What you are asked to do = Word for word, set down the full listing below.

Extracted records =

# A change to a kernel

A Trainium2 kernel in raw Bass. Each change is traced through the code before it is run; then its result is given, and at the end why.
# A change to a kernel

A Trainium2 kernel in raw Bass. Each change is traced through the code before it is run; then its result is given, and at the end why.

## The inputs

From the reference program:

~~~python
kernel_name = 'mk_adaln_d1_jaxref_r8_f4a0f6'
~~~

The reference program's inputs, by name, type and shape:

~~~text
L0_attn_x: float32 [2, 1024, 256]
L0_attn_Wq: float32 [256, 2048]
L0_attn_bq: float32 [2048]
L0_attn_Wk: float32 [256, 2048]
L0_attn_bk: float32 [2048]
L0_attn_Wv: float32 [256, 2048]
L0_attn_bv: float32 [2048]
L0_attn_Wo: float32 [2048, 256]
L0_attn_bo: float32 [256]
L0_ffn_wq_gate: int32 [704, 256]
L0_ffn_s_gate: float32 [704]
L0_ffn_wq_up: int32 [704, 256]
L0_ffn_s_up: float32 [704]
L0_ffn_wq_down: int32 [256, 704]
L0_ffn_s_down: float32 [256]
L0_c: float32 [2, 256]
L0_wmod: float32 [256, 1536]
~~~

Answer section =
# A change to a kernel

A Trainium2 kernel in raw Bass. Each change is traced through the code before it is run; then its result is given, and at the end why.
# A change to a kernel

A Trainium2 kernel in raw Bass. Each change is traced through the code before it is run; then its result is given, and at the end why.

## The inputs

From the reference program:

~~~python
kernel_name = 'mk_adaln_d1_jaxref_r8_f4a0f6'
~~~

The reference program's inputs, by name, type and shape:

~~~text
L0_attn_x: float32 [2, 1024, 256]
L0_attn_Wq: float32 [256, 2048]
L0_attn_bq: float32 [2048]
L0_attn_Wk: float32 [256, 2048]
L0_attn_bk: float32 [2048]
L0_attn_Wv: float32 [256, 2048]
L0_attn_bv: float32 [2048]
L0_attn_Wo: float32 [2048, 256]
L0_attn_bo: float32 [256]
L0_ffn_wq_gate: int32 [704, 256]
L0_ffn_s_gate: float32 [704]
L0_ffn_wq_up: int32 [704, 256]
L0_ffn_s_up: float32 [704]
L0_ffn_wq_down: int32 [256, 704]
L0_ffn_s_down: float32 [256]
L0_c: float32 [2, 256]
L0_wmod: float32 [256, 1536]
~~~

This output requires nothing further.